Data warehouses are typically associated with traditional relational databases such as DB2, Oracle or SQL Server. Data is gathered from multiple sources, inconsistencies and duplication dealt with via some sort of pre-processing, and then a consistent set of data is loaded into a set of tables. There are usually one or more 'fact' tables (where the bulk of the data to be analysed is stored) and assorted 'dimension' tables (where master data, such as customer, product, location, asset is stored, giving context to the 'facts'). Once in the data warehouse, a wide array of business intelligence tools can be brought to bear, generating queries in SQL, the lingua franca of relational databases.
This is all well and good, but over recent years it has become apparent that not only are conventional data warehouses being stretched to handle growing data volumes - the Big Data of marketing speak - but that the licensing costs of the databases themselves, as well as the associated ETL and business intelligence tools, can be considerable.
Some organisations have started to experiment with an intriguing alternative approach. Big Data is usually associated with semi-structured data such as web logs and sensor data, and with the storage and processing of this data using Apache's open source software framework Hadoop and its associated file system HDFS. At first sight this offers little to interest data warehouse specialists, but there is a SQL implementation layer on top of Hadoop called Hive that is suitable for data warehouse applications.
Hive allows you to build a database schema and create tables, build indexes, and even partition tables using a SQL variant that any database administrator will be familiar with. Shielded from the internals by the Hive software layer, administrators can load data using similar commands, and once loaded, can query the data using HiveQL, which has familiar SQL constructions. The SQL queries are hived off to the underlying file system and an answer set returned.
Early results indicate that Hive is not as fast as traditional databases at real-time queries, but its inherent scalability means that it can perform well when executing batch queries, which are a major part of most data warehouse systems. Indeed some early comparative benchmarks have shown Hive outperforming a conventional SQL database running batch queries on a small test database, indicating linear performance as data volumes grew. It will be interesting to see such experiments tested on a much larger scale.
This approach is not just being used in laboratories. One US image-hosting company used Hive for its multi-terabyte data warehouse, and found it significantly outperformed their previous SQL-based warehouse on the most important queries. Another real-life case study has been with a US government agency, in which Hive successfully analysed billion of rows of spatial data which had previously crashed its SQL database.
Hive is in its infancy but presents an intriguing challenge to conventional approaches. No database licence fees are involved and it is likely that more tool support will follow for HiveQL, allowing a broader choice of query facilities than currently exists.
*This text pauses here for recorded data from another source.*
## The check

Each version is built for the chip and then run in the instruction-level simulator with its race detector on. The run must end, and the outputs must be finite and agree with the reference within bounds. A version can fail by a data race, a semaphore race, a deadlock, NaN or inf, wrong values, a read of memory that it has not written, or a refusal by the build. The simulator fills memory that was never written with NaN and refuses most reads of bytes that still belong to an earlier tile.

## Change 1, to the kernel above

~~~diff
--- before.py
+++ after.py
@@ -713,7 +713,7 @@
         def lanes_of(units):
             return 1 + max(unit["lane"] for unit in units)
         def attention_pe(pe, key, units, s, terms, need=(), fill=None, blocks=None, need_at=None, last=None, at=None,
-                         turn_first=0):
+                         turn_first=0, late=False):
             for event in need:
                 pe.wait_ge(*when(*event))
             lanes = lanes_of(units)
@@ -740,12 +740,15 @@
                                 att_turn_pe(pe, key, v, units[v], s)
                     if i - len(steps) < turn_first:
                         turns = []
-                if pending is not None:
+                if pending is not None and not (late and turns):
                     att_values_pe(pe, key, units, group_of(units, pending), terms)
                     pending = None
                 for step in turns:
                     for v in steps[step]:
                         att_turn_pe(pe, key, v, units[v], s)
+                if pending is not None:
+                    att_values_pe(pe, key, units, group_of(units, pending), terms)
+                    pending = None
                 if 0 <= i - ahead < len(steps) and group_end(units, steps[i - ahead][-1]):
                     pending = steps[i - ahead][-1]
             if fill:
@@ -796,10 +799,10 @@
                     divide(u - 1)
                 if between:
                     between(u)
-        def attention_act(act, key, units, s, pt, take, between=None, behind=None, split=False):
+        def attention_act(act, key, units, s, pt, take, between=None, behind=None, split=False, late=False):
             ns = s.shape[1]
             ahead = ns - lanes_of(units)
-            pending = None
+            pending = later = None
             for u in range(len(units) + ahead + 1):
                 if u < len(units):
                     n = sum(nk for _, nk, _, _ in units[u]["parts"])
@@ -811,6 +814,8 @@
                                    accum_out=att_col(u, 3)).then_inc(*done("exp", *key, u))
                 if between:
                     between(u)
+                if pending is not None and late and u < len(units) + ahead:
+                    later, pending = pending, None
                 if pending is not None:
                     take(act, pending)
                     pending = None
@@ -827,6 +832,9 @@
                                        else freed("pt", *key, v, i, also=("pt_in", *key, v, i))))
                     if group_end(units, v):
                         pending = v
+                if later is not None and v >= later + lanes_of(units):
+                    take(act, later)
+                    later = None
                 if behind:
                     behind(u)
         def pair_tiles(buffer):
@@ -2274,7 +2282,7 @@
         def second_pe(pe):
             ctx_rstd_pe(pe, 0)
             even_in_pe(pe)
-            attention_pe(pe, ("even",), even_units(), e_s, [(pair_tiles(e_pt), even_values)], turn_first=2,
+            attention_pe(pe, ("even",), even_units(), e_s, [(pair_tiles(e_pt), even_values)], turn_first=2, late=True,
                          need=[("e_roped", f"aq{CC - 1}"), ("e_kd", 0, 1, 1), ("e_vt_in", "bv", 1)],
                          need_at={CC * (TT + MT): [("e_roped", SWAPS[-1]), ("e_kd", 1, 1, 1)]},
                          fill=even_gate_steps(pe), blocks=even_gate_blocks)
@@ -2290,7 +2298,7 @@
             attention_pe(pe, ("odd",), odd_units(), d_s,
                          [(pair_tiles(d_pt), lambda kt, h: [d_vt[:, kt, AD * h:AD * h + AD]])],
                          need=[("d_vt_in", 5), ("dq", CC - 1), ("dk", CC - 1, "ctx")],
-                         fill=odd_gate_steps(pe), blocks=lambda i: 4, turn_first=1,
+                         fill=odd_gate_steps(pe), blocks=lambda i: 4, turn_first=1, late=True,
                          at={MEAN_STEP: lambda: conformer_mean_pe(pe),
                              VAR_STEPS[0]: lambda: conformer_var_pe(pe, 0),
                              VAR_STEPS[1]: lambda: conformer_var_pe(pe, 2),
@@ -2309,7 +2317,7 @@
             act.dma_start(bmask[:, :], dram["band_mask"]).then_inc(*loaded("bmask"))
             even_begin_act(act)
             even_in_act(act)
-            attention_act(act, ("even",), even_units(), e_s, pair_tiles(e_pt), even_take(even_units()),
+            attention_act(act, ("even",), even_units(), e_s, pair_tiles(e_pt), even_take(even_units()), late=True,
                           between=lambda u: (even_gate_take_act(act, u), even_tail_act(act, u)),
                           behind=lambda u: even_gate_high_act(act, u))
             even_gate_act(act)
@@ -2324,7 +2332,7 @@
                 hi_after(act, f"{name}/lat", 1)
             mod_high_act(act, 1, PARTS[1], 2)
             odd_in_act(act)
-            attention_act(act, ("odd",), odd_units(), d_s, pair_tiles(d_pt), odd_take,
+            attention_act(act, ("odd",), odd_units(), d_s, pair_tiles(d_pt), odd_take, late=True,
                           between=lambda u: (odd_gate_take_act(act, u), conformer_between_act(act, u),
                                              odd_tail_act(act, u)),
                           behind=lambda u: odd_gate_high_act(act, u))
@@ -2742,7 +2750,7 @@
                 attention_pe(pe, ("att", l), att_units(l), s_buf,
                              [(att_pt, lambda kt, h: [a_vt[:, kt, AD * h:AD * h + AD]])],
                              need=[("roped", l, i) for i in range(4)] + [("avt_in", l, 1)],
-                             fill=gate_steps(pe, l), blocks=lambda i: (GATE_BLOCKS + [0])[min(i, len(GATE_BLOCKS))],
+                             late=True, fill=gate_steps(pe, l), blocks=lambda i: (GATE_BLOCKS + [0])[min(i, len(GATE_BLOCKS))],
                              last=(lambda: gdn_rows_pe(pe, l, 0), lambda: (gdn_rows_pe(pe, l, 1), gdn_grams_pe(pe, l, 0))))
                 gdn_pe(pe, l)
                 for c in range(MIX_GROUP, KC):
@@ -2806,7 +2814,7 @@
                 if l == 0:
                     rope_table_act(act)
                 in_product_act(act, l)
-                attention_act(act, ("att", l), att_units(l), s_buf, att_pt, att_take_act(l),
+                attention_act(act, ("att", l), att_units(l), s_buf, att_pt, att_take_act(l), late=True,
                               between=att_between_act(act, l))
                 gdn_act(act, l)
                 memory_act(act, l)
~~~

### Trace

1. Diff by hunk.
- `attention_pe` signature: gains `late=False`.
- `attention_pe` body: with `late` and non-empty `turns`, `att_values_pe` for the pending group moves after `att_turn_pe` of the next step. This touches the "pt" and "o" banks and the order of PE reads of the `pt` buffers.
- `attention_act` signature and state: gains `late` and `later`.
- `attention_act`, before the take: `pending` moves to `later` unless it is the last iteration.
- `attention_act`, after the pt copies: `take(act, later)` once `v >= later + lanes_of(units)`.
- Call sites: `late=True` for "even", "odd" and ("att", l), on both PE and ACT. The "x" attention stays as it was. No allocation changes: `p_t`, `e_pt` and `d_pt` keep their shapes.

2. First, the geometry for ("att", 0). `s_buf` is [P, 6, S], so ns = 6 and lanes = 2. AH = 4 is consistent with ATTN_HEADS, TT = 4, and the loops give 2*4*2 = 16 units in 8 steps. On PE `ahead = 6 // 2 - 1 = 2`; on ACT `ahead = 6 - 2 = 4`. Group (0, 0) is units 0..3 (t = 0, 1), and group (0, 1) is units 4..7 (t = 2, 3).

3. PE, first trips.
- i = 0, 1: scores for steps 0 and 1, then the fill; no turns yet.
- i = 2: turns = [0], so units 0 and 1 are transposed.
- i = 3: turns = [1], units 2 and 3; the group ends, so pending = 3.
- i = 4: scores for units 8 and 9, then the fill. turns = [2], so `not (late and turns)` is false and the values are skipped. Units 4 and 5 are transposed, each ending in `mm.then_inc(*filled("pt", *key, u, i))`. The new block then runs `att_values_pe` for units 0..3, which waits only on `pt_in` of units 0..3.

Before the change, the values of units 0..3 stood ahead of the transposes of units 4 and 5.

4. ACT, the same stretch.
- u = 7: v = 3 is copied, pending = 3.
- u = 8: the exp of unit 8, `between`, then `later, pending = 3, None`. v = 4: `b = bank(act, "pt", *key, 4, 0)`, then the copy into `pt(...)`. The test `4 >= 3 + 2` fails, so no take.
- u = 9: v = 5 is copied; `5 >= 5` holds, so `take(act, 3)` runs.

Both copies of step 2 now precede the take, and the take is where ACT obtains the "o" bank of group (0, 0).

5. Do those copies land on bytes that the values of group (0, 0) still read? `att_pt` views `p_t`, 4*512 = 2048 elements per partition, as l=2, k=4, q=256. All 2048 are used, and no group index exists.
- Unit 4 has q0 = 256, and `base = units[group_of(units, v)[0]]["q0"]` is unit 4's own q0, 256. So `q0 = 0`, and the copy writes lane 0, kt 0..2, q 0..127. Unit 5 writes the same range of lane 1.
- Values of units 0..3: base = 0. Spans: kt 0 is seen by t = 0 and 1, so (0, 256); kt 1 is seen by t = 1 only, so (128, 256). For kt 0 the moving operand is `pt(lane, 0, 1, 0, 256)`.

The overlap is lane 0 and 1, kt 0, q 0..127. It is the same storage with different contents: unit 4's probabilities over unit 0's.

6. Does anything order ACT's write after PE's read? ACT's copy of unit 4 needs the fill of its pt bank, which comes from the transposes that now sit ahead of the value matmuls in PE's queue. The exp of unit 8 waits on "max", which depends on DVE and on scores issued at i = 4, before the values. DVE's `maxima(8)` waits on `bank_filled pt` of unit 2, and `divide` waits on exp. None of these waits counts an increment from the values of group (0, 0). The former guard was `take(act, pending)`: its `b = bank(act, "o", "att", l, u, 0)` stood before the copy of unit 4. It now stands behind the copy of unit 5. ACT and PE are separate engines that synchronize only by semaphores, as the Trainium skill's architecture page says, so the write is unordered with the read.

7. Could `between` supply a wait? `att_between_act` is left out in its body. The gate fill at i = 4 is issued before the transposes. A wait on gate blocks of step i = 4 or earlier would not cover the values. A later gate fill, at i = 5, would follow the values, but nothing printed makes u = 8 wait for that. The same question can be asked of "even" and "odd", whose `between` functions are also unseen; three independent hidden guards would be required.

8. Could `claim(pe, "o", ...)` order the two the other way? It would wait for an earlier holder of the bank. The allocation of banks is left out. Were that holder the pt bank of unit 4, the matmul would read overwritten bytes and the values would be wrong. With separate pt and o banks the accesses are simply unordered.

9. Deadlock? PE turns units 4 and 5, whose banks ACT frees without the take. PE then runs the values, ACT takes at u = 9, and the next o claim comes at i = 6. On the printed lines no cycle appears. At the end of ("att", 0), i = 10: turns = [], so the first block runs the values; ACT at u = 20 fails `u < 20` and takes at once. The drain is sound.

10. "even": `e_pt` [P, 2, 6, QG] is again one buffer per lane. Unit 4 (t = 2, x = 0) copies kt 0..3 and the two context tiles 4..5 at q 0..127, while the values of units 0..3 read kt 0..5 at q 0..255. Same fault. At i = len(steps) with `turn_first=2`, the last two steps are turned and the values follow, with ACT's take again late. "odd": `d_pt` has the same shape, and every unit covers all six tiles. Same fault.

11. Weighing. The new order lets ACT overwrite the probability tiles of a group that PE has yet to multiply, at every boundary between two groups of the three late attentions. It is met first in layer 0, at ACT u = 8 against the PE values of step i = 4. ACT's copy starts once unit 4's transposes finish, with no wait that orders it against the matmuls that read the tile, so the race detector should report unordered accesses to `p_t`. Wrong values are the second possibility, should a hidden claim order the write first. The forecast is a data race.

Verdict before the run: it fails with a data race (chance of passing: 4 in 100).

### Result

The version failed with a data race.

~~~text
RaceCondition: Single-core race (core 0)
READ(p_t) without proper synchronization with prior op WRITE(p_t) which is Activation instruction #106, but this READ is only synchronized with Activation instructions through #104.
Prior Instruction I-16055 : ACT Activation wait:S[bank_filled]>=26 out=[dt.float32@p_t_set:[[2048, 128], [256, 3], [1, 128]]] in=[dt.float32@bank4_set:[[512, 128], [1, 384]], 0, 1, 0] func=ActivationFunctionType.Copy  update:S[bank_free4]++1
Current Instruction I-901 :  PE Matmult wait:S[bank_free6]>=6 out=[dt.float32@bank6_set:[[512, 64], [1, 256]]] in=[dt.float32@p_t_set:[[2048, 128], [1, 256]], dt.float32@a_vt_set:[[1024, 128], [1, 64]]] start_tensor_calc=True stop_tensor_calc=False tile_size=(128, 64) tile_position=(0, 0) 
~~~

There are challenges such as skills availability, but the pioneering efforts are certainly interesting.
An example of the growing Hive bandwagon can be seen with Quest Software, provider of the popular Toad database administration tools, already offering Hive support. Open source ETL company Pentaho also supports Hive data warehouses, providing an OLAP tool in the form of Mondrian and reporting capabilities. Analytics giant SAS has provided support for access to Hive tables as if they were native SAS data sets, allowing the rich set of data mining and predictive analytics that SAS provides to be applied to Hive data.
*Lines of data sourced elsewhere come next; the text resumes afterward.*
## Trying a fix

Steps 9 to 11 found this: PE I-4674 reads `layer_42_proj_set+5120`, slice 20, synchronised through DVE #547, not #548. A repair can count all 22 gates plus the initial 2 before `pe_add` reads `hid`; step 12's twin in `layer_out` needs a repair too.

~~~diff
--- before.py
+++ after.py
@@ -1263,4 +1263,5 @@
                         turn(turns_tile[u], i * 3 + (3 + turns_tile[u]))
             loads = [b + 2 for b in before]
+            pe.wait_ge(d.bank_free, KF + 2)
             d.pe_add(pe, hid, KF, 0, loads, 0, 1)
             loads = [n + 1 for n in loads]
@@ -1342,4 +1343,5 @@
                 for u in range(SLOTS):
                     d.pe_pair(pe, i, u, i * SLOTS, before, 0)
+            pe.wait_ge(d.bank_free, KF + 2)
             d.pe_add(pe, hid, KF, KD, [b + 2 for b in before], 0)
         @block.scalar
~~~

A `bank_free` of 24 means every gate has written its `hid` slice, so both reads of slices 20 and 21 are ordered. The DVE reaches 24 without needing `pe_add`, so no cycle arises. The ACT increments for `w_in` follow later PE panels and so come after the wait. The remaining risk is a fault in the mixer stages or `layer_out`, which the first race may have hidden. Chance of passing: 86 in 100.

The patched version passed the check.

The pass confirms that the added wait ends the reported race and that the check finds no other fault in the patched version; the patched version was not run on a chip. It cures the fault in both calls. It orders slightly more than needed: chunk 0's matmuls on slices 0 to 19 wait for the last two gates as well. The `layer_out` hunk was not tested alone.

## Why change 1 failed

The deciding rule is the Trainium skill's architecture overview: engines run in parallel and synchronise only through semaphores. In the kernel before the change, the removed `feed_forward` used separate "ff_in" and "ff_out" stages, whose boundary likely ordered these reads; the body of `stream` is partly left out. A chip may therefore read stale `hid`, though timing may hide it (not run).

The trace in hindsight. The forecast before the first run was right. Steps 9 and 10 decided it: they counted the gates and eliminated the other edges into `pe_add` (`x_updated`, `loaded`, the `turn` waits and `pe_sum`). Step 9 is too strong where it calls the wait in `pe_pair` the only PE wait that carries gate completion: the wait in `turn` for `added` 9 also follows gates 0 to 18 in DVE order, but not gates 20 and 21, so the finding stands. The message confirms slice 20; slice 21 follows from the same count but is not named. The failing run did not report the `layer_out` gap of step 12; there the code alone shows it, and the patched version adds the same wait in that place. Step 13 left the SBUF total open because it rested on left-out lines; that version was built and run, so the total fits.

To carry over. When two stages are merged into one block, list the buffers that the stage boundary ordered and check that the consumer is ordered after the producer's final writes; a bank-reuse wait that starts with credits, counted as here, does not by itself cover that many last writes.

As experience grows and technologies mature, Hive could represent a serious open source alternative to conventional data warehouse approaches, initially at the lightweight end of the scale. Such competition will bring pressure on existing vendors to up their games, add greater value and review their pricing, which can only be a healthy thing for beleaguered customers. Roman Emperor Marcus Aurelius said: "That which is not good for the hive cannot be good for the bees." In this case, the growing success of Hive may well be good for the inhabitants of its ecosystem - the open source data warehouse community.